A new generation of aircraft manufacturers is working to bring back commercial supersonic travel more than 13 years after Concorde made its last flight.
Using modern technology, firms are trying to make supersonic jets that are quieter, safer, more efficient and more economical to run.
“The viability of supersonic flight depends entirely on the ability to reduce operating costs sufficiently to allow a viable business model,” said Boom Supersonic, one of today’s contenders.
“Surprisingly, this requires just a 30% efficiency improvement over Concorde's 50 year-old airframe and engines.”

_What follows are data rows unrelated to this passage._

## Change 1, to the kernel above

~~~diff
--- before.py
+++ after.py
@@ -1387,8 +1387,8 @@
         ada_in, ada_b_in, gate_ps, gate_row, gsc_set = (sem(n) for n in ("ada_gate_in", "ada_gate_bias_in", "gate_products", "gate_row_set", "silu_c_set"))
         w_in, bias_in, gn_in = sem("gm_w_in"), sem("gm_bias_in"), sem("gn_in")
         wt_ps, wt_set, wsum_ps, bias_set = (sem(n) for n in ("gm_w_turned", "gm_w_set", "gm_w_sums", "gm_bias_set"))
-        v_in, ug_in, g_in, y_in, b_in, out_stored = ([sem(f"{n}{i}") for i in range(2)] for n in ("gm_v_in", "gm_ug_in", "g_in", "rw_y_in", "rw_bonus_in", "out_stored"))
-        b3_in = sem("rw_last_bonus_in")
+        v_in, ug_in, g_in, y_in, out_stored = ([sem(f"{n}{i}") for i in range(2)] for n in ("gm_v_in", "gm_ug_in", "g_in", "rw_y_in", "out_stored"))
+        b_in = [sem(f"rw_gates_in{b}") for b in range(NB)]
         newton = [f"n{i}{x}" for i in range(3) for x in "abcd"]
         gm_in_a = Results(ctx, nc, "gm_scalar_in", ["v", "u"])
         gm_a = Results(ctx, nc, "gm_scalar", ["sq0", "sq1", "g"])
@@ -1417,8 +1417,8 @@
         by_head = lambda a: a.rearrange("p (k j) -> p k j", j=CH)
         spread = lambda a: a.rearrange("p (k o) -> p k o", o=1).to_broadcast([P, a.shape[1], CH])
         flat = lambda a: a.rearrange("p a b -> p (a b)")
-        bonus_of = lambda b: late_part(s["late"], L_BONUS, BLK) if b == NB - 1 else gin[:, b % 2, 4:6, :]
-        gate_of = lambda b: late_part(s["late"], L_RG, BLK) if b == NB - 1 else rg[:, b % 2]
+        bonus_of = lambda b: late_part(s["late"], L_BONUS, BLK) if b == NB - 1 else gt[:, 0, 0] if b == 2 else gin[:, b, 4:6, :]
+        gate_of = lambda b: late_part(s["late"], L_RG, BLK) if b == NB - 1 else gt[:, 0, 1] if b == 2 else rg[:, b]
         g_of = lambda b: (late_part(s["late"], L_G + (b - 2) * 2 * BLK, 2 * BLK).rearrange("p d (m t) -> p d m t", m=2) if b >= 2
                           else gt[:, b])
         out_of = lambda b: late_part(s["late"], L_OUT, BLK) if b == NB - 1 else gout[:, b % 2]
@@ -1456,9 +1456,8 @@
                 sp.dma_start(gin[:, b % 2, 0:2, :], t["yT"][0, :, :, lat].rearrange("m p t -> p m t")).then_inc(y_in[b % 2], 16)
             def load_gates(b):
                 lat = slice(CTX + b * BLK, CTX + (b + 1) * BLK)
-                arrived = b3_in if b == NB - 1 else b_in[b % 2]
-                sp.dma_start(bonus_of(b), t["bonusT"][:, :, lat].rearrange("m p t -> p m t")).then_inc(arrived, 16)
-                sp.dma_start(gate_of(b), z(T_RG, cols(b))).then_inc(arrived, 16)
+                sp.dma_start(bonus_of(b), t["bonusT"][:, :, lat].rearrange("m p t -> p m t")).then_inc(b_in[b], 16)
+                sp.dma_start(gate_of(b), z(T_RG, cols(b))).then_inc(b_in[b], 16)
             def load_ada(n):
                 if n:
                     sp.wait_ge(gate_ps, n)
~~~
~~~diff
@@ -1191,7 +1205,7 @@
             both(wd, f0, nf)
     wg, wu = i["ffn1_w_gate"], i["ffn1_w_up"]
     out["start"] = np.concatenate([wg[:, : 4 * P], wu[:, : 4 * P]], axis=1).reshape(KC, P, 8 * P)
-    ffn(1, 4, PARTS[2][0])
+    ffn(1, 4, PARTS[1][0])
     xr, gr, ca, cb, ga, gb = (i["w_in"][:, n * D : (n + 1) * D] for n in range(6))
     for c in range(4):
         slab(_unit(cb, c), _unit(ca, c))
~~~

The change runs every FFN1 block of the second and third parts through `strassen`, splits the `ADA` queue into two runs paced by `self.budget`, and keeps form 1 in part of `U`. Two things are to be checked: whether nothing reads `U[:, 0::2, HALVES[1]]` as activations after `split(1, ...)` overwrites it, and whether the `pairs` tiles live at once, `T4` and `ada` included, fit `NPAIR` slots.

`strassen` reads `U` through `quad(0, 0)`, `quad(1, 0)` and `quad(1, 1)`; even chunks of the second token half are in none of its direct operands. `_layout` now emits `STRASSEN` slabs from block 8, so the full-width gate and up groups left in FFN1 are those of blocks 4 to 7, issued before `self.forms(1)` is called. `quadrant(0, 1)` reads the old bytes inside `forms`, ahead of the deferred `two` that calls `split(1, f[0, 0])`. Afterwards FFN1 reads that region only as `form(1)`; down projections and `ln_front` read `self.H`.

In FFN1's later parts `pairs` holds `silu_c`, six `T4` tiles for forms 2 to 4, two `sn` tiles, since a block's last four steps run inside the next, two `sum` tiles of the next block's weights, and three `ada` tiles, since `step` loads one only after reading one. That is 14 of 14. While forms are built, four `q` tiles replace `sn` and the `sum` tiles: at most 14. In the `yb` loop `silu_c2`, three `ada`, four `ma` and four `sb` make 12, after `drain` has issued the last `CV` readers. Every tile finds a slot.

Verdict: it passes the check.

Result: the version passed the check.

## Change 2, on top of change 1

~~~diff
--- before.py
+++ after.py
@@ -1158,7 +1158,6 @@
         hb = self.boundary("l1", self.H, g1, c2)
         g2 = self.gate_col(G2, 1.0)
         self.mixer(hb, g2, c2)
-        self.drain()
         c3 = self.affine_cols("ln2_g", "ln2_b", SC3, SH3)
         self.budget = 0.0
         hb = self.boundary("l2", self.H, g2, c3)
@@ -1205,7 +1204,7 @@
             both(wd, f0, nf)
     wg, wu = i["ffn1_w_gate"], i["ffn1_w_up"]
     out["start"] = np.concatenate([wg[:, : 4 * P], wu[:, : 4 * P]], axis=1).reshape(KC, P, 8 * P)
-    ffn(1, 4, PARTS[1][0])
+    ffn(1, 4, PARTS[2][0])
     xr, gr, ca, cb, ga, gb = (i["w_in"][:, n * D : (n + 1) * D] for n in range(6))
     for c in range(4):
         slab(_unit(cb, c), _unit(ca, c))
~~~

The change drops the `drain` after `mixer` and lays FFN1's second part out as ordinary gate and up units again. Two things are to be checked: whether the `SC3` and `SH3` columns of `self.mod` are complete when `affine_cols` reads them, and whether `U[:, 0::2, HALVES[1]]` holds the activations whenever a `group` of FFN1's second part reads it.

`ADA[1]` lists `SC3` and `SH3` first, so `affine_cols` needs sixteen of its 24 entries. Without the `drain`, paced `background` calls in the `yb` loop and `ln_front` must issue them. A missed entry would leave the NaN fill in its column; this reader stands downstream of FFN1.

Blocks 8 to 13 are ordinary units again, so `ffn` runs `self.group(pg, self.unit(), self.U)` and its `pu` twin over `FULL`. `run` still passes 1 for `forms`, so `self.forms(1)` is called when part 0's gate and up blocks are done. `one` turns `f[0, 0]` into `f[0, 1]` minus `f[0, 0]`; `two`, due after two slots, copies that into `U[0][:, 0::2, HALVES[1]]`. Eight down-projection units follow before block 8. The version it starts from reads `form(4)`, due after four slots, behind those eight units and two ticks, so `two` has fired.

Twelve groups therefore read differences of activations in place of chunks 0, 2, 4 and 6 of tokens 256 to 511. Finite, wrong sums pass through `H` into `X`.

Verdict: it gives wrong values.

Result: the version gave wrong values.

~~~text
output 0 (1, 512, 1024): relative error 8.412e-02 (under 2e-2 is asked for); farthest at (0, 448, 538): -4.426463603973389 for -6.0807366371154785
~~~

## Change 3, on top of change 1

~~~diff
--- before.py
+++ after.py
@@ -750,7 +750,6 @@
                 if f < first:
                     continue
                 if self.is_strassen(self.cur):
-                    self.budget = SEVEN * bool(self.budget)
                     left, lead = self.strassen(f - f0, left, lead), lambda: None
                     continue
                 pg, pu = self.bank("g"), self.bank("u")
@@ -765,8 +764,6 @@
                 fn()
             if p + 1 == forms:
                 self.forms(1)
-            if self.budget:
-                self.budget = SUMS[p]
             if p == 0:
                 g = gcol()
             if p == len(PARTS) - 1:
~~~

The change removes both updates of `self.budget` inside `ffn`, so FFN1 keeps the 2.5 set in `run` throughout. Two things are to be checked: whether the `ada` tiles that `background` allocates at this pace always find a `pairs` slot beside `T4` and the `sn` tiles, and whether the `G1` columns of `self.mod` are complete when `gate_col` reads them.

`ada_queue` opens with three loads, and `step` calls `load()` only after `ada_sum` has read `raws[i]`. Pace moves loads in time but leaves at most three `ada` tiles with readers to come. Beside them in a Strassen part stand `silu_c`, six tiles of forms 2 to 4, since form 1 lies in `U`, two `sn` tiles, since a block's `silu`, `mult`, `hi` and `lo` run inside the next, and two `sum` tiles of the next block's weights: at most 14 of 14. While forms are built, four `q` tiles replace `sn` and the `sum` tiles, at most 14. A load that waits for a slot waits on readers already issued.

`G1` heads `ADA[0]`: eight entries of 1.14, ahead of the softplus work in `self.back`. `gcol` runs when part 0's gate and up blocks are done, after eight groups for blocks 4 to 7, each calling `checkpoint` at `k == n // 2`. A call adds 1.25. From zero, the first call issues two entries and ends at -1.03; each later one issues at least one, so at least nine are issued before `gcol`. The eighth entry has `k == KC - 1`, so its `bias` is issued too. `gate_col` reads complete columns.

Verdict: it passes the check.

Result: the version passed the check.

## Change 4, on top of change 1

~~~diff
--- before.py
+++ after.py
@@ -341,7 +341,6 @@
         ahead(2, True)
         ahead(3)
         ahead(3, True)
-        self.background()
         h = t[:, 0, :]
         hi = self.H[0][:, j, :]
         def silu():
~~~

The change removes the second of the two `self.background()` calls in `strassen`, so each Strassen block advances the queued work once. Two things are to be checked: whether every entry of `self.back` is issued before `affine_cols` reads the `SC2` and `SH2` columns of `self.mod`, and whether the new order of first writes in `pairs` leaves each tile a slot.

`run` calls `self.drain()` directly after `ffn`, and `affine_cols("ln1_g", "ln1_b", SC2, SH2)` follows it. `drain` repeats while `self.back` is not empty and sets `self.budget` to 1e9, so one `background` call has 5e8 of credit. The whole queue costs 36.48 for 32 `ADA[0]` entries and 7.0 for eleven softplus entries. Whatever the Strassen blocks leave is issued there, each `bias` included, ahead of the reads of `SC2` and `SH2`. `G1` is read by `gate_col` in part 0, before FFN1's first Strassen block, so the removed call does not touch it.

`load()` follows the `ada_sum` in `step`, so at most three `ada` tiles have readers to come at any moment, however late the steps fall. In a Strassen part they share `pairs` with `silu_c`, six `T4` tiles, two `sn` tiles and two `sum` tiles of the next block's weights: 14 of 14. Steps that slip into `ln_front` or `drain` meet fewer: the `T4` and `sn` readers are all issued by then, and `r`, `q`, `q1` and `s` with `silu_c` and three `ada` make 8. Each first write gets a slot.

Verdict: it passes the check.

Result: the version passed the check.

A start-up created by former Amazon employee and certified pilot Blake Scholl, Boom is focused on driving down ticket prices to make supersonic flight, if not mainstream, much more commonplace than the notoriously exclusive Concorde.
It is designing its aircraft so operators can fly them profitably while charging the same fare as regular business-class flights, according to the company. It claims the aircraft will have the same fuel consumption, and therefore emissions profile, as a sub-sonic business class flight.
A round trip from London to New York would cost around $5,000, a figure many business class customers are already willing to pay, Scholl told Bloomberg.
Another key differntiator, according to the company, is the aircraft’s smaller capacity compared with Concorde. With only 45 seats, similar to the amount of premium seating in a standard, Boom expects its aeroplane to be easier to fill to capacity.
The firm has recently found backing from Richard Branson’s Virgin Atlantic.
One of Concorde’s main limitations was its noise. Many national airspace regulators do not allows supersonic flight over land because of the sonic boom, two loud cracks the aeroplane makes when breaking the sound barrier.
It is unsurprising then that many of the new generation of supersonic aircraft makers are working to reduce noise and subdue the sonic boom.
Aerion Corporation, whose supersonic aircraft will have thin, short wings quite unlike Concorde’s delta wing, said its aeroplane will have “boomless flight” at speeds of Mach 1.2. If successful, it hopes the US Civil Aviation Authority and other authorities will grant it permission to fly supersonic over land.
The firm is working with Airbus Defence and Space to develop composite materials to reduce weight while improving strength and rigidity.
Another firm trying to eliminate the sonic boom is Spike Aerospace. The Boston based engineering and design firm said its supersonic jet will be able to fly at Mach 1.6 without producing a boom. It claims its sonic signature will sound “like a soft clap or background noise”.
NASA too is moving into the quiet supersonic field, alongside military contractor Lockheed Martin.
“Developing, building and flight testing a quiet supersonic X-plane is the next logical step in our path to enabling the industry’s decision to open supersonic travel for the flying public,” said Jaiwon Shin, associate administrator for NASA’s Aeronautics Research Mission.
Shin was speaking at an event in February where Lockheed Martin was awarded $20m to start the preliminary design work on its Quiet Supersonic Technology.